Crude front month has recouped most of the earlier losses after delay to the OPEC+ ministerial meeting amid disagreement on output assessment from African nations. Another US crude inventory stock build, also at Cushing weighed on the WTI-Brent spread.

    • Brent JAN 24 down -1% at 81.6$/bbl
    • WTI JAN 24 down -1.2% at 76.85$/bbl
    • WTI-Brent down -0.08$/bbl at -4.76$/bbl
  • Discontent within OPEC+ comes as Saudi shoulders much of the efforts to shore up global oil prices alone which seems to be driving the push to move the upcoming meeting from November 26 to November 30 as it aims to align the group.
  • Nigeria and Angola are fighting the adjustment of the OPEC crude output quotas that led to a delay of the OPEC+ meeting, despite not meeting current output targets according to OPEC secondary sources and market sources.
  • Crude inventories rose 8.7mbbls to the highest since July supported by a slight dip in exports and higher imports while production held up at record levels again.
  • EIA Weekly US Petroleum Summary - w/w change week ending Nov 17: Crude stocks +8,700 vs Exp +510, Cushing stocks +858, Total exports +58, Total imports +205
  • API weekly oil stock data from late yesterday according to Bloomberg: Crude +9.05mbbl, Cushing +0.64mbbl, Gasoline -1.79mbbl, Distillate -3.51mbbl.

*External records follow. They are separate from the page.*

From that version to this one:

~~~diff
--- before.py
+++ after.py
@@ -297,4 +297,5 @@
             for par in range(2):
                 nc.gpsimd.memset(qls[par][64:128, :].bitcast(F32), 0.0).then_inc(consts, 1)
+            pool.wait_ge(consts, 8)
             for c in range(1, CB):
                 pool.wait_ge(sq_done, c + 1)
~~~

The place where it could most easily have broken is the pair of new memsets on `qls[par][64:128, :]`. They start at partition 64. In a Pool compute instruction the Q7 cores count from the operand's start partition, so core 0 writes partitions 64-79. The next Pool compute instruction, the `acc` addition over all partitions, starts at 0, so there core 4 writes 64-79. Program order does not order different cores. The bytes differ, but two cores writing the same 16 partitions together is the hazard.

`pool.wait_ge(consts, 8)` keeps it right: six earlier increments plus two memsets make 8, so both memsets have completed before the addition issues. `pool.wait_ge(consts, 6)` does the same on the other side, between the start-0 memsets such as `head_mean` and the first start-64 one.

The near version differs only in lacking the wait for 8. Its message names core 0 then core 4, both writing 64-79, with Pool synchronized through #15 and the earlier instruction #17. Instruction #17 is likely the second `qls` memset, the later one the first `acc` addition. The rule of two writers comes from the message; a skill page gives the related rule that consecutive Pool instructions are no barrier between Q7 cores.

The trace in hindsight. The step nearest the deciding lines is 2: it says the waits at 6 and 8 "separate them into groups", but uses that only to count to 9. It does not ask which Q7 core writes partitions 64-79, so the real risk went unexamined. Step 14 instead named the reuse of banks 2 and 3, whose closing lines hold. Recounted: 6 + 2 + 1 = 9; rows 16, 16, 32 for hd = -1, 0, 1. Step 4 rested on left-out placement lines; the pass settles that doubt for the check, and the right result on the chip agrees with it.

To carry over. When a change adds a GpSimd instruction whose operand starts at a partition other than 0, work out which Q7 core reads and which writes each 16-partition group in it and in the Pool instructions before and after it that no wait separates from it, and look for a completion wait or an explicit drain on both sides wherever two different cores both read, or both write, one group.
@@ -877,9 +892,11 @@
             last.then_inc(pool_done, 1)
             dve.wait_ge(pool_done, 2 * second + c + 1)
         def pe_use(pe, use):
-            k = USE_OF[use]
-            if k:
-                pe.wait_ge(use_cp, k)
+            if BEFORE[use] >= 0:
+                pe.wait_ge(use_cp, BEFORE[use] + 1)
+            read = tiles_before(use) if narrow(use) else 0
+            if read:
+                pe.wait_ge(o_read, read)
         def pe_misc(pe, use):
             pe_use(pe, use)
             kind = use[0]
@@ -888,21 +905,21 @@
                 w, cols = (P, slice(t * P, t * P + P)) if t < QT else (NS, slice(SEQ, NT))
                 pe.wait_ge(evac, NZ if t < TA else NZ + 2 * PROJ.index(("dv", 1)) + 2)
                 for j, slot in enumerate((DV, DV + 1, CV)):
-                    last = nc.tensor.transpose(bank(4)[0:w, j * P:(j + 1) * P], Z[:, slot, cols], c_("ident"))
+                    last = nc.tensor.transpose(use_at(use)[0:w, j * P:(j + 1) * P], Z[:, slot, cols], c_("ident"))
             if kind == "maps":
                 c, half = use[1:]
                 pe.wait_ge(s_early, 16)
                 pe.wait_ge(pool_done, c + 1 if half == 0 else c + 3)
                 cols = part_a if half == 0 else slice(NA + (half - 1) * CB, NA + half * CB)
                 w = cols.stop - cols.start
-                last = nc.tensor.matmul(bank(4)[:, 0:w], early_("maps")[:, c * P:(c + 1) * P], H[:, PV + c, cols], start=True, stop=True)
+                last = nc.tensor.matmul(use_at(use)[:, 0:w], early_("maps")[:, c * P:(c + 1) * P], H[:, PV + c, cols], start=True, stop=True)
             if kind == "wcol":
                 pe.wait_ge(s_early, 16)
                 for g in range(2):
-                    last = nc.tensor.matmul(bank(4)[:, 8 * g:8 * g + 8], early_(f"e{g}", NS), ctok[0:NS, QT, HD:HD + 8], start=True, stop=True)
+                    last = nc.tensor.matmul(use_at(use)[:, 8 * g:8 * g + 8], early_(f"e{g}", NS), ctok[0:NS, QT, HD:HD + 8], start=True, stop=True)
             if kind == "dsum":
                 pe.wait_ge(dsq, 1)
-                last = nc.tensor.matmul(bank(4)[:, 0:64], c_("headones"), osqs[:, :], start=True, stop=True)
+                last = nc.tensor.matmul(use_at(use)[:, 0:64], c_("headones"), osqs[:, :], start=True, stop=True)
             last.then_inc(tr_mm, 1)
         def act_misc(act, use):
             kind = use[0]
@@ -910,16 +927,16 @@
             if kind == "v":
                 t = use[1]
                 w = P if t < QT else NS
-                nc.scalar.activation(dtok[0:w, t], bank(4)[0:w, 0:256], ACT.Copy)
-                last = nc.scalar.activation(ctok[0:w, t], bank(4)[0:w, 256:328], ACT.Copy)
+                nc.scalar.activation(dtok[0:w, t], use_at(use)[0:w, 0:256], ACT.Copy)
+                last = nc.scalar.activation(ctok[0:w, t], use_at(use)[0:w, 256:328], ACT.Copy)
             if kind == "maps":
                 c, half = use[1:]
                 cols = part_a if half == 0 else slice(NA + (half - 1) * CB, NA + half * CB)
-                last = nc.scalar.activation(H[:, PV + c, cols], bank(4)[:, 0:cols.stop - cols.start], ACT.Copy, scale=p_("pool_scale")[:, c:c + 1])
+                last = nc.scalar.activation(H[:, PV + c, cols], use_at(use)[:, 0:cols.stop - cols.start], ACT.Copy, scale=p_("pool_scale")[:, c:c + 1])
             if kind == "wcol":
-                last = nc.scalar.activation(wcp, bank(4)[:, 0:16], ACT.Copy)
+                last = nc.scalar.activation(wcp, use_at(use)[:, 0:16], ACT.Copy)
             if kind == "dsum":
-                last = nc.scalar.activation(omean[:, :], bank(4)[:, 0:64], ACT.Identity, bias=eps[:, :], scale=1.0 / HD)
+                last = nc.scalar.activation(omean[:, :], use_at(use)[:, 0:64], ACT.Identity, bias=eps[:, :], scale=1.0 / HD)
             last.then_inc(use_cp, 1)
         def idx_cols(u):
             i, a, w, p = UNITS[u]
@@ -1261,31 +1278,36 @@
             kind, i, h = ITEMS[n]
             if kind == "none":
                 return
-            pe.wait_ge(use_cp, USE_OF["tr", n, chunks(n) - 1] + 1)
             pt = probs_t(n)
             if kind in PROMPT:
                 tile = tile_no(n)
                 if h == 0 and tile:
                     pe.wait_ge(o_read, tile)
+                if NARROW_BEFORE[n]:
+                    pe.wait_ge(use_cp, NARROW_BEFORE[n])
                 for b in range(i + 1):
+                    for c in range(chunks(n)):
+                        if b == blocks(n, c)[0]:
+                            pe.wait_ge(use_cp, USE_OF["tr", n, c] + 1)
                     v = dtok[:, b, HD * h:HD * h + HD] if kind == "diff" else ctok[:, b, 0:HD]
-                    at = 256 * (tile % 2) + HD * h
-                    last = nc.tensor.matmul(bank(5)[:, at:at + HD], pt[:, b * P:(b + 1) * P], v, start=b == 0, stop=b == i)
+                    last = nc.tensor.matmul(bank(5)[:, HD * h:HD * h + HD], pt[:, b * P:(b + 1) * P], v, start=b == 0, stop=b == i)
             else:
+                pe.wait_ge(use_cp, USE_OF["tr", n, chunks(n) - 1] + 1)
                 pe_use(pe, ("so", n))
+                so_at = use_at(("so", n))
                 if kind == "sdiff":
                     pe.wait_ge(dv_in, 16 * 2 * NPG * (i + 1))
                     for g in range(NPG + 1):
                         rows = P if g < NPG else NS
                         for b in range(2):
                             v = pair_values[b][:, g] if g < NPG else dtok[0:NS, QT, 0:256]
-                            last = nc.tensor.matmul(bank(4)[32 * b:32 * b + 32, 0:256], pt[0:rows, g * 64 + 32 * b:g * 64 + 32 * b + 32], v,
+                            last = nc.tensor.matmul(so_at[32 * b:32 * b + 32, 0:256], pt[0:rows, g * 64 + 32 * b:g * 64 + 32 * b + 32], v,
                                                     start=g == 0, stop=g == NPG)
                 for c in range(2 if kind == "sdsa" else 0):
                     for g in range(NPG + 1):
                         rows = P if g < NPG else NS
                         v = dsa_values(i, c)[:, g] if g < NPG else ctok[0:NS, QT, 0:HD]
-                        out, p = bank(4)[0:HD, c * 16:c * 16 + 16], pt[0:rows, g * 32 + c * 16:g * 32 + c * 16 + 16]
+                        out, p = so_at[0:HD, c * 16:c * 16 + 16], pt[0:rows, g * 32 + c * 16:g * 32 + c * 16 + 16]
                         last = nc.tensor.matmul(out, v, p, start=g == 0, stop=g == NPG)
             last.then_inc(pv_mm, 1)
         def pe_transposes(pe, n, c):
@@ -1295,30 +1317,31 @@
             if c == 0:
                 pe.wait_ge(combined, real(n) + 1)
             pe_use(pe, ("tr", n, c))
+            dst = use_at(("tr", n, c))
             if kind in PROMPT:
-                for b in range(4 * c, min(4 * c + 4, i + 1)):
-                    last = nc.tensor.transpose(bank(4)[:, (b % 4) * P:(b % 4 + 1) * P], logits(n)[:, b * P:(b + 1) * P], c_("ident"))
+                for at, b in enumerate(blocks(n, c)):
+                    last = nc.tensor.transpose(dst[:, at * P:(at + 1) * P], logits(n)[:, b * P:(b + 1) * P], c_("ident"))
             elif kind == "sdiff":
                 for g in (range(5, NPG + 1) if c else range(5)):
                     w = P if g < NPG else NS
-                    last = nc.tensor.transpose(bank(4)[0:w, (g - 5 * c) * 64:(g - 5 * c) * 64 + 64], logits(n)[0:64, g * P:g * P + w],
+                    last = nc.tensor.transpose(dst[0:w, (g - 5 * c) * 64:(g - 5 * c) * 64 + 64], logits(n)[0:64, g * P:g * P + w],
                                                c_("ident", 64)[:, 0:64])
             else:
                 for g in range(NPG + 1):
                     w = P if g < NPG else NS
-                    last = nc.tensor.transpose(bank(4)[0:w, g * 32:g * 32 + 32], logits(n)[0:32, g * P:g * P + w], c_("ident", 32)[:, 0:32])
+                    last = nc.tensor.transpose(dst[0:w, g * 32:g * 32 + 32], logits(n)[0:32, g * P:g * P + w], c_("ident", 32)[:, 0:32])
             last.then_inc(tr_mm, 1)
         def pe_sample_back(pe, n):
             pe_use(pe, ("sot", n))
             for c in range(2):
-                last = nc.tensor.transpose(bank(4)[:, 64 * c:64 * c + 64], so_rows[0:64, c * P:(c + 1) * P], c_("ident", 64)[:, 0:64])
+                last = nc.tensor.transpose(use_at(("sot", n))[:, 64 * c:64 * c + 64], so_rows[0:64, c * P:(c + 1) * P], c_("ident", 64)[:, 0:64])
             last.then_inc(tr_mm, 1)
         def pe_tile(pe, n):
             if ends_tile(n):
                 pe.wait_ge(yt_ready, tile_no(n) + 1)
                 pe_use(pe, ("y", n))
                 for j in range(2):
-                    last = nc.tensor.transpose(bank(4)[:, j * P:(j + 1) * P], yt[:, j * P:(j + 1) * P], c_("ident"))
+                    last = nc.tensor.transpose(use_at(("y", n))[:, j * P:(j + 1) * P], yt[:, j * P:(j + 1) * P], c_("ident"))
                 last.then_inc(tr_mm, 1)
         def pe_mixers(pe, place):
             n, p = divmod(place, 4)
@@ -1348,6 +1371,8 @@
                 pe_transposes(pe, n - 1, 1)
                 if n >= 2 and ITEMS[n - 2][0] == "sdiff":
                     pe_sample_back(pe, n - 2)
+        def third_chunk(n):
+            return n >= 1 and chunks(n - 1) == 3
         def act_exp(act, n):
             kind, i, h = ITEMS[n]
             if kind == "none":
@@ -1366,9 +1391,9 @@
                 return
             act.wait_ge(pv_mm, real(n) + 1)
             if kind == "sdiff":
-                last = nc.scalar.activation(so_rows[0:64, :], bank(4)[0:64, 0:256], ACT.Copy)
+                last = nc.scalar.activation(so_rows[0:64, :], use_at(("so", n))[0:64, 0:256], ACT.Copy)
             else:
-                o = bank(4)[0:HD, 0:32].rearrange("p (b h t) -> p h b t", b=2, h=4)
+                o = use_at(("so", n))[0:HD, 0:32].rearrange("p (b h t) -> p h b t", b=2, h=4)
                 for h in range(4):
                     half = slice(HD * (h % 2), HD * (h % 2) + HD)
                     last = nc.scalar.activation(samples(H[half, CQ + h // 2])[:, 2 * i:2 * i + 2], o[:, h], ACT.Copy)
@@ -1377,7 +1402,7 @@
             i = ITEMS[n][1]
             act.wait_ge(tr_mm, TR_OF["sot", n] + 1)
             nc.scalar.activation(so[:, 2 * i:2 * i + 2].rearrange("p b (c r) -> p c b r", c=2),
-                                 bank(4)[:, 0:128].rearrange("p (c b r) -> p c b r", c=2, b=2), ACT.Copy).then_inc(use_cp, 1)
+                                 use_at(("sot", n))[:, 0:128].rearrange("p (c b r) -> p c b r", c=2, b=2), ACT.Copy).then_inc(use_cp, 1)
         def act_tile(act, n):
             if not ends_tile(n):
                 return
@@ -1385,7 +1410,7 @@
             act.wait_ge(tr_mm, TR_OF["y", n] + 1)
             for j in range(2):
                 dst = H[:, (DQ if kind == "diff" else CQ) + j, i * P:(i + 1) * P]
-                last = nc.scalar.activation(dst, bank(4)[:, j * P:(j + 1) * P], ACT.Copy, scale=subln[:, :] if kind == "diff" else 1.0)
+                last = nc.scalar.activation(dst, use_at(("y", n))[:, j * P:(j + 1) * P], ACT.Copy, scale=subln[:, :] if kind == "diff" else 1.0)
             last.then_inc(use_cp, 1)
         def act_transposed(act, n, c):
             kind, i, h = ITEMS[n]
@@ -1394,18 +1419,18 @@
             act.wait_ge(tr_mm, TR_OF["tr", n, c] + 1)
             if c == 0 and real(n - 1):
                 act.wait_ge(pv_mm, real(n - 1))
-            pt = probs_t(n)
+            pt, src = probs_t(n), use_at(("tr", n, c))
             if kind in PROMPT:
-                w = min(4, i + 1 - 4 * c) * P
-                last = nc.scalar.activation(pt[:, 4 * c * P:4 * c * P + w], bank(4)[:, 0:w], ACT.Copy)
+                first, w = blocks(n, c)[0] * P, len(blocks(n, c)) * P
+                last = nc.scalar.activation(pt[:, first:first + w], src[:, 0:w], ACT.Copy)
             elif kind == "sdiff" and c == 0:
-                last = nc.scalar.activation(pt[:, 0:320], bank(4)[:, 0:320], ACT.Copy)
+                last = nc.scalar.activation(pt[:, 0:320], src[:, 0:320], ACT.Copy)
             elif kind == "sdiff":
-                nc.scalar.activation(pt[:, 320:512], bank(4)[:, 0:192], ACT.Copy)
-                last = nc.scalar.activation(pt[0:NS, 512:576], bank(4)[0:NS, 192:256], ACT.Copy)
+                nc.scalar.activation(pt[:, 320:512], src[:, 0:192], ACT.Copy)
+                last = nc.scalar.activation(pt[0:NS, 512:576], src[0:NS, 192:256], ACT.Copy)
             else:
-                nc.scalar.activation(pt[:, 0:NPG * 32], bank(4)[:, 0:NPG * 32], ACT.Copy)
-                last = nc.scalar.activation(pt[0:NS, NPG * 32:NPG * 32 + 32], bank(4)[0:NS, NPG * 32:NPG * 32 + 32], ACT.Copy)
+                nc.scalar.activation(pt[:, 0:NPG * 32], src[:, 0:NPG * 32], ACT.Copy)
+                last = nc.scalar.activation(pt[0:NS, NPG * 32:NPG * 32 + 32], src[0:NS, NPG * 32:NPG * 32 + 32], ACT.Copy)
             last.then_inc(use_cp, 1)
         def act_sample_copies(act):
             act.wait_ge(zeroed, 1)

  • Crude stockpiles in ARA fell 4.2mn bbls or 8.1% on a weekly basis for the week ended November 17 to 47.5mn bbls according to Genscape.
  • The US oil rig count remained unchanged at 500 according to Baker Hughes.
  • Iraq's Prime Minister Mohammed Shia al-Sudani in a meeting with the Turkish energy minister expressed the government's readiness to find a solution to resume oil exports from Iraq’s northern fields to the Turkish port of Ceyhan according to a statement from the Iraqi PM's office.
  • Russian crude oil output remained almost stable in October with daily production at 1.318mn tons, according to people familiar with Energy Ministry data, continuing to exceed pledged output cuts.
  • Nigeria is reviving demands that shipping companies must pay outstanding tax bills by 31 December which previously resulted in tankers staying clear of Nigerian waters, lifting freight rates.